Top of Source data

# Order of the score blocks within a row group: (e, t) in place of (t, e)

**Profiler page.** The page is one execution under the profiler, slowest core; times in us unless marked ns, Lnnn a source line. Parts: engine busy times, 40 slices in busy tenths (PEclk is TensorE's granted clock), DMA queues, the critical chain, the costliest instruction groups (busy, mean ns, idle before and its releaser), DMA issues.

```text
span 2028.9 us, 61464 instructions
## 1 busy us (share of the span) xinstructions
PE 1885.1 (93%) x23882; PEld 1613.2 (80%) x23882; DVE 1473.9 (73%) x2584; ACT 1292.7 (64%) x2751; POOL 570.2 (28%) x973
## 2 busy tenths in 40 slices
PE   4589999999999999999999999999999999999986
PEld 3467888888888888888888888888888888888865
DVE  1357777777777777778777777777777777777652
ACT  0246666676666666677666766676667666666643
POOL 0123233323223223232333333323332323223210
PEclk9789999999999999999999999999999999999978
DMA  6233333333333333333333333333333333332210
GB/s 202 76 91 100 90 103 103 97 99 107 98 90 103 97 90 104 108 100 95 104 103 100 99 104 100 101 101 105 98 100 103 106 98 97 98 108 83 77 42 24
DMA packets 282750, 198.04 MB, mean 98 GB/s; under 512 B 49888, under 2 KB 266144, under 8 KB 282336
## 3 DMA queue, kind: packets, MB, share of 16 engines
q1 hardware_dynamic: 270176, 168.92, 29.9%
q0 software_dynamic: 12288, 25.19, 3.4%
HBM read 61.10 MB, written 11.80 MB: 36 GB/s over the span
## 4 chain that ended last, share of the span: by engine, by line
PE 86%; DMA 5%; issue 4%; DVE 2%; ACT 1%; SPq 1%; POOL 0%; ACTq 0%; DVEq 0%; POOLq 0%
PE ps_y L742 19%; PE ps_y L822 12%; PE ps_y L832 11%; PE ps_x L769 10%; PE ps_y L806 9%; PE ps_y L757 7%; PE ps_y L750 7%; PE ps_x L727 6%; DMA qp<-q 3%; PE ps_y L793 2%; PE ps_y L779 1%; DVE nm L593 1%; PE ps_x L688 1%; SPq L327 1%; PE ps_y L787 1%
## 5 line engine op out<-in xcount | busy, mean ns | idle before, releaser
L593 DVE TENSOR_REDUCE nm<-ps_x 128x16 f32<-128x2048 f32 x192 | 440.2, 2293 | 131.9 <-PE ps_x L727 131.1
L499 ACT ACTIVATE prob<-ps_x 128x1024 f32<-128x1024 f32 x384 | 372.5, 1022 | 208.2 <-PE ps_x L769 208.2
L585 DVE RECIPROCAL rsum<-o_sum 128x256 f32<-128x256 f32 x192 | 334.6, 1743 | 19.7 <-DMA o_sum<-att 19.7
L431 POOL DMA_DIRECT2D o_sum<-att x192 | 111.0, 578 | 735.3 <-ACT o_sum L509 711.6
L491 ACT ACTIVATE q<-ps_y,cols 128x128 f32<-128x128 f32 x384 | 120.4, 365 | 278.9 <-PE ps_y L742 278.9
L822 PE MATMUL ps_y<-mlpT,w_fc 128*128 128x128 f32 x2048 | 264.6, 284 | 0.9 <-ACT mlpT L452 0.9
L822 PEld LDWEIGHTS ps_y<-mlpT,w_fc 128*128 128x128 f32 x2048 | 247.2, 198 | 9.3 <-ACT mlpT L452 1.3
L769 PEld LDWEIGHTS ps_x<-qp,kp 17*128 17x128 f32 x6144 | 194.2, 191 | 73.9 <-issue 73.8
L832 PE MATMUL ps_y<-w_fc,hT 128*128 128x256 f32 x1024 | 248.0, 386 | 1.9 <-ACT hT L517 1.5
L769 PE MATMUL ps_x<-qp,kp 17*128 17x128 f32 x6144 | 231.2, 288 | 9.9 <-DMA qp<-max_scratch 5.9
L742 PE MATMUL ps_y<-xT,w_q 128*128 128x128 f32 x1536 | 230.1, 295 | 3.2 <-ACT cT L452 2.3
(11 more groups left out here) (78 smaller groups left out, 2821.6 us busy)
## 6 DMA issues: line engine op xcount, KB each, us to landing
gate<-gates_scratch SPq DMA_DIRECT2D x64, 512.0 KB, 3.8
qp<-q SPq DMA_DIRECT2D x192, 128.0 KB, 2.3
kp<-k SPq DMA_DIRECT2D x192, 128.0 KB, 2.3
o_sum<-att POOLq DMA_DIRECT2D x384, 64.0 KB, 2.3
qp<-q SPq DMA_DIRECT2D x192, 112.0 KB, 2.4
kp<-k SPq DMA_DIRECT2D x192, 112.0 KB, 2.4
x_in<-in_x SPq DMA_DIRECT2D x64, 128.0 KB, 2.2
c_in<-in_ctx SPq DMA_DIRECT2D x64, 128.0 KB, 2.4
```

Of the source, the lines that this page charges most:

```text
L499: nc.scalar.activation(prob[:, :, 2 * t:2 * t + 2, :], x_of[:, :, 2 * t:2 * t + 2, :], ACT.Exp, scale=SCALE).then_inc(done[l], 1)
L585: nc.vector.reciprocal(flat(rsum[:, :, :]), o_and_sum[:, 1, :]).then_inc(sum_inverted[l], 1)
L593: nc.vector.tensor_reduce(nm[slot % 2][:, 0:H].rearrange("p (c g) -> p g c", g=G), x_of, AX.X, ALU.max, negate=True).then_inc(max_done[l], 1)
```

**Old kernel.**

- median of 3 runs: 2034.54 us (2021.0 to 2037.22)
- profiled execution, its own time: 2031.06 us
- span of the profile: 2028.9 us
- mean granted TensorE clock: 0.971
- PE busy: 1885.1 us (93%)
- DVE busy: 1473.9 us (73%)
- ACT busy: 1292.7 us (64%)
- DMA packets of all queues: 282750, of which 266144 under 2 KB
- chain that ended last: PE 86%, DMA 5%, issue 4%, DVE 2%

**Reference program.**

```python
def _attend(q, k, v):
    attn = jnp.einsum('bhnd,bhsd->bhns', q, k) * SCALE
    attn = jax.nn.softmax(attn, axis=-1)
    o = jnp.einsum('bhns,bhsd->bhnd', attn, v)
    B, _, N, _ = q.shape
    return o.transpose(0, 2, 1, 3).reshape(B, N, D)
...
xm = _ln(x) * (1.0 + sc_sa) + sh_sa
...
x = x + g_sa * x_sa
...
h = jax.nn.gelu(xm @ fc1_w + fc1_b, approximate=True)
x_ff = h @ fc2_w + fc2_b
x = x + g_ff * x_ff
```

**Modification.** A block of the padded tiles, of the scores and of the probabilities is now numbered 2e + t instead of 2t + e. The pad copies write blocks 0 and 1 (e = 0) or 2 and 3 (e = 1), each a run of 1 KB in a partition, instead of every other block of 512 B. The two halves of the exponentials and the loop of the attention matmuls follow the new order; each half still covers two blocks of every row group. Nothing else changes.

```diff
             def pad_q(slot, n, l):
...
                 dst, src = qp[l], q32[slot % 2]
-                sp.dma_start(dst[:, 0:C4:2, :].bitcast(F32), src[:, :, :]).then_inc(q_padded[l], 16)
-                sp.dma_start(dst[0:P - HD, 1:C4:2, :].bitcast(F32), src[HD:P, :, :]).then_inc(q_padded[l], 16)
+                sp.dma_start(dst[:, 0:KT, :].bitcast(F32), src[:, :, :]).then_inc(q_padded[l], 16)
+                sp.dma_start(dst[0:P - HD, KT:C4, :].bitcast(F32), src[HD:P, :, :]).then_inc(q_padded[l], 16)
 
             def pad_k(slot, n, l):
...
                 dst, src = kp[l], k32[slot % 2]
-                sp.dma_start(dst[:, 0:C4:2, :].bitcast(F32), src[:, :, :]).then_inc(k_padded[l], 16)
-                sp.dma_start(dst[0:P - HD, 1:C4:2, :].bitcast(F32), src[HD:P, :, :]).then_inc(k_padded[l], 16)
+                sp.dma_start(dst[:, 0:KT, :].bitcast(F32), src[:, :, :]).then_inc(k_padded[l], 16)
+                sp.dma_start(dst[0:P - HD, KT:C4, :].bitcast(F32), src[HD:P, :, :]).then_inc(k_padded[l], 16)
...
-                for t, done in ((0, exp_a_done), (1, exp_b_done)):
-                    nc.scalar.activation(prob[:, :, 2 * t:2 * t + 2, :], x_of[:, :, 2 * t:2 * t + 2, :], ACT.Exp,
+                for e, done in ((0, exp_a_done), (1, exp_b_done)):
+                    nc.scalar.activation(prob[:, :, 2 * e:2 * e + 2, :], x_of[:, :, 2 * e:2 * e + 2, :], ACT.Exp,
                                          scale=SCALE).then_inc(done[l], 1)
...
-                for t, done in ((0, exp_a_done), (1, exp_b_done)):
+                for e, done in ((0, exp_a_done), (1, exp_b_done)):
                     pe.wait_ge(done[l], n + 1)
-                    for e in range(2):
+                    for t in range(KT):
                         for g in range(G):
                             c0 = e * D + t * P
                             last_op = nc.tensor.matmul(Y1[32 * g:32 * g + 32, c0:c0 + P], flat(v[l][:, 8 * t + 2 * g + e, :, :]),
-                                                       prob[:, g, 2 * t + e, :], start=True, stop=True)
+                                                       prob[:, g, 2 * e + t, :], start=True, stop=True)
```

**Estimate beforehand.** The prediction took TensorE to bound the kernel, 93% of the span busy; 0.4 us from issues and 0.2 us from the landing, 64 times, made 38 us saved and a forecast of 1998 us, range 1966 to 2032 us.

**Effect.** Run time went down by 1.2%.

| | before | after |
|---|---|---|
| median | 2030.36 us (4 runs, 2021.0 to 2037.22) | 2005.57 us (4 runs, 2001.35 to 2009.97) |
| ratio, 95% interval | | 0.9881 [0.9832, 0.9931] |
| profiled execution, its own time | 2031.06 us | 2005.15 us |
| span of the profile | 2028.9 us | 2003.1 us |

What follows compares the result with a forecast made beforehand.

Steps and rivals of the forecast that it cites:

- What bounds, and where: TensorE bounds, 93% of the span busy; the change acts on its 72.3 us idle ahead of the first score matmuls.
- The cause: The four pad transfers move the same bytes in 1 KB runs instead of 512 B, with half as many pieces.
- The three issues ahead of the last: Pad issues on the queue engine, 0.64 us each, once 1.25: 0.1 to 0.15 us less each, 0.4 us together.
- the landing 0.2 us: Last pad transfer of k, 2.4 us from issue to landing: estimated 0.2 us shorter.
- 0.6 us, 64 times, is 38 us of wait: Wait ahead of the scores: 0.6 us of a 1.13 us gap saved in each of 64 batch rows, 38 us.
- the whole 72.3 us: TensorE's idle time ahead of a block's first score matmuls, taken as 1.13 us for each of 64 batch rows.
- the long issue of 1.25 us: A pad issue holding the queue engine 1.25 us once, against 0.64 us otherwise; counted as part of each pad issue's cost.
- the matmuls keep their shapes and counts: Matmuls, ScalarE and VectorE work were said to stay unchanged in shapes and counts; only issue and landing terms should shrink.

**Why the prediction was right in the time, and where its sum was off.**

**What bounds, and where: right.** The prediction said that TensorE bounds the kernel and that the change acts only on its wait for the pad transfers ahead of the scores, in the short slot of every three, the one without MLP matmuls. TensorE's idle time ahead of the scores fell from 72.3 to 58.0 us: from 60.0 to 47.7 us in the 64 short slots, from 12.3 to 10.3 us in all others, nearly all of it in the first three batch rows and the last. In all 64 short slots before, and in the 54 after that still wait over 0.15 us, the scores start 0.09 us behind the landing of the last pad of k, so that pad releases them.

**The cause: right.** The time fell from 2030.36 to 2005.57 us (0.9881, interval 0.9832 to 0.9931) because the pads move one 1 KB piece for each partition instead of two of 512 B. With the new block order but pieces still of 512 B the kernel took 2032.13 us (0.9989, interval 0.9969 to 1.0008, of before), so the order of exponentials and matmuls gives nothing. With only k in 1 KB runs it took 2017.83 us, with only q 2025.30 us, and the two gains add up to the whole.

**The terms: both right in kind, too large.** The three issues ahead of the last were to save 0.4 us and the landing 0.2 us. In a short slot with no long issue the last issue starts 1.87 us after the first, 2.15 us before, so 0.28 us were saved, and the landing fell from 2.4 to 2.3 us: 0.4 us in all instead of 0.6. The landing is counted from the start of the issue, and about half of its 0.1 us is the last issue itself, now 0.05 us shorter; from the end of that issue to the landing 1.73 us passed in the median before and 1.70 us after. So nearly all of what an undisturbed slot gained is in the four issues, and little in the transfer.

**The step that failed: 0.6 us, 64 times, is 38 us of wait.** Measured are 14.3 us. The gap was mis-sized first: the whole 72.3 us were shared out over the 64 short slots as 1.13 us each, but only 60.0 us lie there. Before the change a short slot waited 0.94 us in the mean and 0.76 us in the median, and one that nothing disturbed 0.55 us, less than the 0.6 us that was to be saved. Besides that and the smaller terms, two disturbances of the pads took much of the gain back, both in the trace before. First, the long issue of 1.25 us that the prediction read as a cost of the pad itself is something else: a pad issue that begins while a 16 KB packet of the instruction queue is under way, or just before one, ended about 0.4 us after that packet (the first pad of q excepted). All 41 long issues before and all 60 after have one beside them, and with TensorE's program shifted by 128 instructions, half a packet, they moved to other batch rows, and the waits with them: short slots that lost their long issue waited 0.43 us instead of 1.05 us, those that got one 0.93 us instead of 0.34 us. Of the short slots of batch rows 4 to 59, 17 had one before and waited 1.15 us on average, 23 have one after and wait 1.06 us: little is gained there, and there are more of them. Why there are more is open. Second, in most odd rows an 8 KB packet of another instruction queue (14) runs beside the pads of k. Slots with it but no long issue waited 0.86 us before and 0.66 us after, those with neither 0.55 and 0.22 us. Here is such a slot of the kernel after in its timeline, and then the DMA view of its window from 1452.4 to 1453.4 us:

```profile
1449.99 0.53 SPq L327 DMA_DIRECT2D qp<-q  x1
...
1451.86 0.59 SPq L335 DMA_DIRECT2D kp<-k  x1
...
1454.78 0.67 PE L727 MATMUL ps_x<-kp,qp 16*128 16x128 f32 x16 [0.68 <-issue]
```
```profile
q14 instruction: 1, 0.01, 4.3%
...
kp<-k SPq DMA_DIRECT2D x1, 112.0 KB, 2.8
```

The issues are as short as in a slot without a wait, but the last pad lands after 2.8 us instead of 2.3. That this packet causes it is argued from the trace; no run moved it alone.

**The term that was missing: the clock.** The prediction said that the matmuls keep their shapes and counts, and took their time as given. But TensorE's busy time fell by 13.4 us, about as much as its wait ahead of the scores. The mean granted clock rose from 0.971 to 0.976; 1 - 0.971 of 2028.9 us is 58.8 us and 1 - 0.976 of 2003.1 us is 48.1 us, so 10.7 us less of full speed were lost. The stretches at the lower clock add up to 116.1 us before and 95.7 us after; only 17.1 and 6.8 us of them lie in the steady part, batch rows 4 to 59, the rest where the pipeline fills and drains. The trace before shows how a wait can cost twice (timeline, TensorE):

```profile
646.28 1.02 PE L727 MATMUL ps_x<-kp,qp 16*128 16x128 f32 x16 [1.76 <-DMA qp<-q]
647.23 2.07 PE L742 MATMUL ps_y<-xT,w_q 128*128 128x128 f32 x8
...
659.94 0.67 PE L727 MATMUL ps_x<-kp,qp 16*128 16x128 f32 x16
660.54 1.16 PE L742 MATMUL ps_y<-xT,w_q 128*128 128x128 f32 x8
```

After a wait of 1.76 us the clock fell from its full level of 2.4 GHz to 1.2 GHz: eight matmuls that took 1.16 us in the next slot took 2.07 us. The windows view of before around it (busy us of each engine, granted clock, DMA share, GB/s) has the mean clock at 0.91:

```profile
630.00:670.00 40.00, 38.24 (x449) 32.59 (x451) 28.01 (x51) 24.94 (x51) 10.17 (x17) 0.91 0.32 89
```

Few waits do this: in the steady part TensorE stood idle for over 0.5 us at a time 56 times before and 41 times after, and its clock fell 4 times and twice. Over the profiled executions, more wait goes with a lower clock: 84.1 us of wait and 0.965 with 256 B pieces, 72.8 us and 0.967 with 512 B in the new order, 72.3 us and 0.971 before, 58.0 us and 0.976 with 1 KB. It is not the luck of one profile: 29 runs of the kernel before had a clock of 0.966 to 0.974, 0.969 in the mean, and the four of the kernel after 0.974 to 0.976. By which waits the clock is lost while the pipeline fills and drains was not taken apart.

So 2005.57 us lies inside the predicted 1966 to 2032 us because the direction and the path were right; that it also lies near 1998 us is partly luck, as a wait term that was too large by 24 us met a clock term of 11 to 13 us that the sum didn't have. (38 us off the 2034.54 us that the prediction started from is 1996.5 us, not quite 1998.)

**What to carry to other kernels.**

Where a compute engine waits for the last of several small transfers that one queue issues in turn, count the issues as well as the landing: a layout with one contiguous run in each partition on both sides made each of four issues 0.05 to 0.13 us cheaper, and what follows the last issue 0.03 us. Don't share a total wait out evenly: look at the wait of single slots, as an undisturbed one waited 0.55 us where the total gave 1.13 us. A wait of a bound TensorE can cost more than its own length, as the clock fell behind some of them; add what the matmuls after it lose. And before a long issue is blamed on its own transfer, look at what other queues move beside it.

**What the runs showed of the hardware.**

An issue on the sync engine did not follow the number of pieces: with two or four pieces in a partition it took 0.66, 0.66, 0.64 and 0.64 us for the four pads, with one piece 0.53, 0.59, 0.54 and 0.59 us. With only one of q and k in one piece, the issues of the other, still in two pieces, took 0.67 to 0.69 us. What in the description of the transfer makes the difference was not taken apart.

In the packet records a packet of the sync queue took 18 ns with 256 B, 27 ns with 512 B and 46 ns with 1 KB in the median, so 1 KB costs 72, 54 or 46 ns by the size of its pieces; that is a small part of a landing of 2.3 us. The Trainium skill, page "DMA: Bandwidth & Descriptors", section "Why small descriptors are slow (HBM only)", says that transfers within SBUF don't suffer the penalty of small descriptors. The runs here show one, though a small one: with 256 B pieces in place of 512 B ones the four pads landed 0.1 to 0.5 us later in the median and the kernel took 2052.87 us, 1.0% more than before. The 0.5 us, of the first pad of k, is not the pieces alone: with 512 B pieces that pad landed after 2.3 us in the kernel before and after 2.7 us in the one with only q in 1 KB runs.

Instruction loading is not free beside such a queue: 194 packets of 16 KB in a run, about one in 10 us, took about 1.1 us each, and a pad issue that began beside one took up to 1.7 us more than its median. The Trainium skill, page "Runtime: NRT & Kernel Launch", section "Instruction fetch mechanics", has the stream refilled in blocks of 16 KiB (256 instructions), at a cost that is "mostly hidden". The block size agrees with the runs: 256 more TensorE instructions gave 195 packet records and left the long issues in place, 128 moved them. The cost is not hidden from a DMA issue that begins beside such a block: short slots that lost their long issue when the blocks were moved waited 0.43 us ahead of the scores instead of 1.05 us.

Bottom of Source data

▶ **Problem to work on**
Of all the lines in the data, count those that contain "apart" and give that figure with nothing else.

▶ **Answer to the exercise**
2